The SET data type, like ENUM, is declared using a comma-separated list of quoted strings that define its valid members. But unlike ENUM, a given SET column may be assigned a value consisting of any combination of those members. The following definition contains a list of symptoms exhibited by allergy sufferers:

 CREATE TABLE allergy (     symptom SET('sneezing','runny nose','stuffy head','red eyes') ); 

A patient may have any or all (or none) of these symptoms, and symptom values therefore might contain zero to four individual SET members, separated by commas. The following statements set the symptom column to the empty string (no SET members), a single SET member, and multiple SET members, respectively:

 INSERT INTO allergy (symptom) VALUES(''); INSERT INTO allergy (symptom) VALUES('stuffy head'); INSERT INTO allergy (symptom) VALUES('sneezing,red eyes'); 

MySQL represents SET columns as a bitmap using one bit per member, so the elements in the symptom definition have internal values of 1, 2, 4, and 8 (that is, they have the values of bits 0 through 3 in a byte). Internally, MySQL stores the values shown in the preceding INSERT statements as 0 (no bits set), 4 (bit 2 set), and 9 (bits 0 and 3 set; that is, 1 plus 8).

A SET definition may contain up to 64 members. The internal storage required for set values varies depending on the number of SET elements (1, 2, 3, 4, or 8 bytes for sets of up to 8, 16, 24, 32, or 64 members).

If you try to store an invalid list member into a SET column, it's ignored because it does not correspond to any bit in the column definition. For example, setting a symptom value to 'coughing,sneezing,wheezing' results in an internal value of 1 ('sneezing'). The 'coughing' and 'wheezing' elements are ignored because they aren't listed in the column definition as legal set members. (In strict SQL mode, an error occurs if you try to store an illegal SET value.)

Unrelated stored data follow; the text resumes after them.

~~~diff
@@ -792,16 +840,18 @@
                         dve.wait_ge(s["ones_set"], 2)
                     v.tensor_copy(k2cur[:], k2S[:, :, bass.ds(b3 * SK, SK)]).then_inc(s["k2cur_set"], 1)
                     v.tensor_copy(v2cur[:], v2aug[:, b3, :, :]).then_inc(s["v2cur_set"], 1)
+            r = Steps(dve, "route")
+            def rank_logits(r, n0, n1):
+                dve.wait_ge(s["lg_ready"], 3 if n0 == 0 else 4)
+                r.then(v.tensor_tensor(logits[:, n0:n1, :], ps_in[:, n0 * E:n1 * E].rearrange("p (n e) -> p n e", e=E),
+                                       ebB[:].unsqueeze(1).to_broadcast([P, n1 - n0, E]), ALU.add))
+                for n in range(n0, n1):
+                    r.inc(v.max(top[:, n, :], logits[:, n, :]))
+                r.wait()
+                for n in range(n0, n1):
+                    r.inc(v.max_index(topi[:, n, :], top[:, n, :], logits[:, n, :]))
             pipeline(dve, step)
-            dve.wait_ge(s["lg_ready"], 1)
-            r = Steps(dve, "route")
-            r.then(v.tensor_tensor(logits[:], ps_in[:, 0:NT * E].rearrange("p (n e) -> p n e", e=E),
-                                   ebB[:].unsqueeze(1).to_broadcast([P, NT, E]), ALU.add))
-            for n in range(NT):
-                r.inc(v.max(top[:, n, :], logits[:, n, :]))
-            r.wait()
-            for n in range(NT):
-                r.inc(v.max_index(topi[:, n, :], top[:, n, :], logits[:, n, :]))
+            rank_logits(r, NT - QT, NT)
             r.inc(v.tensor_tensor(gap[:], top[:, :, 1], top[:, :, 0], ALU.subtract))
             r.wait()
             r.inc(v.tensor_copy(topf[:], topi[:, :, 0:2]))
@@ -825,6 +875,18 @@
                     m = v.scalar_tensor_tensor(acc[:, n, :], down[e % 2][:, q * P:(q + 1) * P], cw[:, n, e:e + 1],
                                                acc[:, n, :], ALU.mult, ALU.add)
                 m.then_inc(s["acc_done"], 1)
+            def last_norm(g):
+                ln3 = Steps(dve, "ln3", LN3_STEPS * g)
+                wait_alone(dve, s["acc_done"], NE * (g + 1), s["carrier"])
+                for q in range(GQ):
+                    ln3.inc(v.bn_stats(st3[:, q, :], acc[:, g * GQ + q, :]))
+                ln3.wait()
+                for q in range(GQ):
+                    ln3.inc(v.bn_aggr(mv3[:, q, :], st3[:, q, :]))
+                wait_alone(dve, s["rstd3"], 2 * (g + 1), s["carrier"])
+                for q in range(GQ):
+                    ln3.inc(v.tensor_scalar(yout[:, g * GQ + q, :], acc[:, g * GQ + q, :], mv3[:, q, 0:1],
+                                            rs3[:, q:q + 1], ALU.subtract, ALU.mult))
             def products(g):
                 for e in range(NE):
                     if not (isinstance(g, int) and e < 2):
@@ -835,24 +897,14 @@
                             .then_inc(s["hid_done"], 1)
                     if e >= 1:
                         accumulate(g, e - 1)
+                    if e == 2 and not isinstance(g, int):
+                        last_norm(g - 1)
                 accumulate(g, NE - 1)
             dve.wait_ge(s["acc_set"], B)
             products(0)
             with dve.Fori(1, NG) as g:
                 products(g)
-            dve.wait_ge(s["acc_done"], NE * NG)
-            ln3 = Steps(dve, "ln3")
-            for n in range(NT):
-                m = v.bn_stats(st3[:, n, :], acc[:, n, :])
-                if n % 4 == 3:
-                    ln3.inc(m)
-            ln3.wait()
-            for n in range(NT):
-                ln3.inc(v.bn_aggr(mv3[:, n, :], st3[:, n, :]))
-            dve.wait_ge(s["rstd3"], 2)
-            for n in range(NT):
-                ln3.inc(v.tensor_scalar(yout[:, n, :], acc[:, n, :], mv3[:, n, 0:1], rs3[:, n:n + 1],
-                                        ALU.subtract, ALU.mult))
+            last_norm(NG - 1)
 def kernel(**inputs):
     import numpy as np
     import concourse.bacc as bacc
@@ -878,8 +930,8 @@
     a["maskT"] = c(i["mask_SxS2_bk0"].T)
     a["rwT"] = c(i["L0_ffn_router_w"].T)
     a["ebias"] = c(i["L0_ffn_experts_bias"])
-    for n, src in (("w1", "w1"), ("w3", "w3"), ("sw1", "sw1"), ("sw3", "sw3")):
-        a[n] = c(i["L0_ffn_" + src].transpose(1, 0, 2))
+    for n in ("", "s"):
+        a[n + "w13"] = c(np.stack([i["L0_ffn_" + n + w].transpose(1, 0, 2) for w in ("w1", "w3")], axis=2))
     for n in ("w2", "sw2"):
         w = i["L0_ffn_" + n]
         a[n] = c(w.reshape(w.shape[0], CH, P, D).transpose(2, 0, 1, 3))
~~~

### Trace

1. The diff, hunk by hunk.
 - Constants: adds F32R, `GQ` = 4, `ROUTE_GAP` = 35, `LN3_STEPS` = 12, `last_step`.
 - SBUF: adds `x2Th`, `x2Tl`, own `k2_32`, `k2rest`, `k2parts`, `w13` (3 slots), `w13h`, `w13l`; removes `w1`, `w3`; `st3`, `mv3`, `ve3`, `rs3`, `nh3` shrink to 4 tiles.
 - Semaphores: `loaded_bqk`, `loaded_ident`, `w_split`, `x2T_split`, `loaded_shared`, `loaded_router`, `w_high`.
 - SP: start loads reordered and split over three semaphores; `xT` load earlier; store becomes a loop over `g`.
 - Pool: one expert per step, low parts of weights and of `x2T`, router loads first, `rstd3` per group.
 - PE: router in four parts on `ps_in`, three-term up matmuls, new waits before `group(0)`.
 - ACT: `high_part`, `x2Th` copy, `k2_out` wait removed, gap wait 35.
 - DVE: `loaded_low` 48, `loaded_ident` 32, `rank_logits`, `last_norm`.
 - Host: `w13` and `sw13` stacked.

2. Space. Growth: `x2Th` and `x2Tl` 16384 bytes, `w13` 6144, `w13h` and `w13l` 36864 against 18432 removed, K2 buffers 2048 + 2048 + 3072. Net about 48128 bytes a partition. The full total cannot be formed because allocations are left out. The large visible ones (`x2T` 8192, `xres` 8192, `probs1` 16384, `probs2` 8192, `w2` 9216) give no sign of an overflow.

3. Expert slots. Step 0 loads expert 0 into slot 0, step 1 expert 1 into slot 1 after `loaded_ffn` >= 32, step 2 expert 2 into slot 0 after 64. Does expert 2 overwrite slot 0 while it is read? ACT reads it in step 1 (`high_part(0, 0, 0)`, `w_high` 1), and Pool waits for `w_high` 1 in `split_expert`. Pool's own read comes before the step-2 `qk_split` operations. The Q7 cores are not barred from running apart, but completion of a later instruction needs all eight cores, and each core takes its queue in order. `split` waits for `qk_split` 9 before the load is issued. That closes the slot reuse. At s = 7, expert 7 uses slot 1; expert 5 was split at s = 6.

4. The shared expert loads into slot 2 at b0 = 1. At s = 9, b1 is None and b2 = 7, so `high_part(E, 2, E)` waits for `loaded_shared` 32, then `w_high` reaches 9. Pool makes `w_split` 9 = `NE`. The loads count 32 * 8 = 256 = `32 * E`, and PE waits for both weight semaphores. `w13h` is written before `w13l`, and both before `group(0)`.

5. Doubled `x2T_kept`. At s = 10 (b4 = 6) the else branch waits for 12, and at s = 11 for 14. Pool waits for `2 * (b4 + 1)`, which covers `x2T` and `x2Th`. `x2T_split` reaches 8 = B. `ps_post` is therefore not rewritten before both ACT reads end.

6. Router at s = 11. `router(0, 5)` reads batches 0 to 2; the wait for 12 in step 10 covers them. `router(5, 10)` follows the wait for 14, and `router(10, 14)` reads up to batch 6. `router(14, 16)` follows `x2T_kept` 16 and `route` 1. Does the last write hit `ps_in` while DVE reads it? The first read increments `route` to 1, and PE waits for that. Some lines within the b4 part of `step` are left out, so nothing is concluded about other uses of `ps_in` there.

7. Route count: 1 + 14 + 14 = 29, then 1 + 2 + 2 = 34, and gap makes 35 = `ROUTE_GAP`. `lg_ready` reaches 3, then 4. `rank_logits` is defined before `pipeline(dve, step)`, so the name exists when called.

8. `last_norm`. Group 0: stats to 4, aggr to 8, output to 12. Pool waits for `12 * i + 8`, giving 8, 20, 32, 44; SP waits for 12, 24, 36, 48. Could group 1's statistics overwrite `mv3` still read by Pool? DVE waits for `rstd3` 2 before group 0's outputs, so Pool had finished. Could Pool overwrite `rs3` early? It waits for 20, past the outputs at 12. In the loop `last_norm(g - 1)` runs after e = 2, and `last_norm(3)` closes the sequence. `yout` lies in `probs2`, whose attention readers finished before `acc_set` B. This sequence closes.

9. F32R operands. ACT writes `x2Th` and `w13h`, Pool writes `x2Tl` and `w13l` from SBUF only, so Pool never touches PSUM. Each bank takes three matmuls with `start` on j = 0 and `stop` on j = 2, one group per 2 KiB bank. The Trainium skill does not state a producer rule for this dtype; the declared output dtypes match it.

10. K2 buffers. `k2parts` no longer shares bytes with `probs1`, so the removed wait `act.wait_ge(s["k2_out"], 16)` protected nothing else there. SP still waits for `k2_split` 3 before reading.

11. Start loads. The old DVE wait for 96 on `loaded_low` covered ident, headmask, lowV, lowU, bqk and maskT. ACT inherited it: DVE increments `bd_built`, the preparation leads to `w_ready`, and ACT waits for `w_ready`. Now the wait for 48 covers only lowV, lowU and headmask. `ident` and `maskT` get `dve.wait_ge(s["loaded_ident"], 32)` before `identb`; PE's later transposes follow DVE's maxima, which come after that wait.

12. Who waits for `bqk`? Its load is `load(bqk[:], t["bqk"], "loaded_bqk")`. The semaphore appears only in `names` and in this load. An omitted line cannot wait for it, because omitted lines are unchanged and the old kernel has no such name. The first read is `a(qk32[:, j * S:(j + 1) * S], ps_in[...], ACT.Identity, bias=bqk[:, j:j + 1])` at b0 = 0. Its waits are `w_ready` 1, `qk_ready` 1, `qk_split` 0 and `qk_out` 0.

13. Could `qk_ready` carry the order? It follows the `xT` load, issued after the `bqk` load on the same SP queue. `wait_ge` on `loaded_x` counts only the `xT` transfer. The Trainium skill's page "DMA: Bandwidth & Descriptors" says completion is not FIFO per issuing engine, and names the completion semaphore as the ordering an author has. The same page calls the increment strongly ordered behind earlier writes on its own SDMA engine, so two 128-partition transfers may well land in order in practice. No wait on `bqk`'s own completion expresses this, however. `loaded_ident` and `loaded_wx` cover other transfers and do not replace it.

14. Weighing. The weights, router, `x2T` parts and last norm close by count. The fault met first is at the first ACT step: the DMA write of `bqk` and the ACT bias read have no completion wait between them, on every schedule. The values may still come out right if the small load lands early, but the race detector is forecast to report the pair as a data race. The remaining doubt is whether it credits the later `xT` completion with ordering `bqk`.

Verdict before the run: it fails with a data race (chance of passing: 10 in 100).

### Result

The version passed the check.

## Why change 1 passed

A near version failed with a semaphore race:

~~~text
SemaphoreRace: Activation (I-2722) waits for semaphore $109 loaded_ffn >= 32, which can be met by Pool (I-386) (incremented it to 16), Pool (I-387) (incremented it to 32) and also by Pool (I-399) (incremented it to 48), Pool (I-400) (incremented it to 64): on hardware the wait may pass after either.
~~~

As mentioned earlier in this section, the conversion between string and numeric representations of ENUM and SET values can have unintuitive results. For example, although you would normally refer to an enumeration column using the string forms of its values, you can also use the internal numeric values. The effect of this can be very subtle if the string values look like numbers. Suppose that you define a table t like this:

 CREATE TABLE t (age INT, siblings ENUM('0','1','2','3','>3')); 

In this case, the enumeration values are the strings '0', '1', '2', '3', and '>3', and the matching internal numeric values are 1, 2, 3, 4, and 5, respectively. Now suppose that you issue the following statement:

 INSERT INTO t (age,siblings) VALUES(14,'3'); 

The siblings value is specified here as the string '3', and that is the value assigned to the column in the new record. However, you can also specify the siblings value as a number, as follows:

 INSERT INTO t (age,siblings) VALUES(14,3); 

But in this case, 3 is interpreted as the internal value, which corresponds to the enumeration value '2'! The same principle applies to retrievals. Consider the following two statements:

 SELECT * FROM t WHERE siblings = '3'; SELECT * FROM t WHERE siblings = 3; 

In the first case, you get records that have an enumeration value of '3'. In the second case, you get records where the internal value is 3; that is, records with an enumeration value of '2'.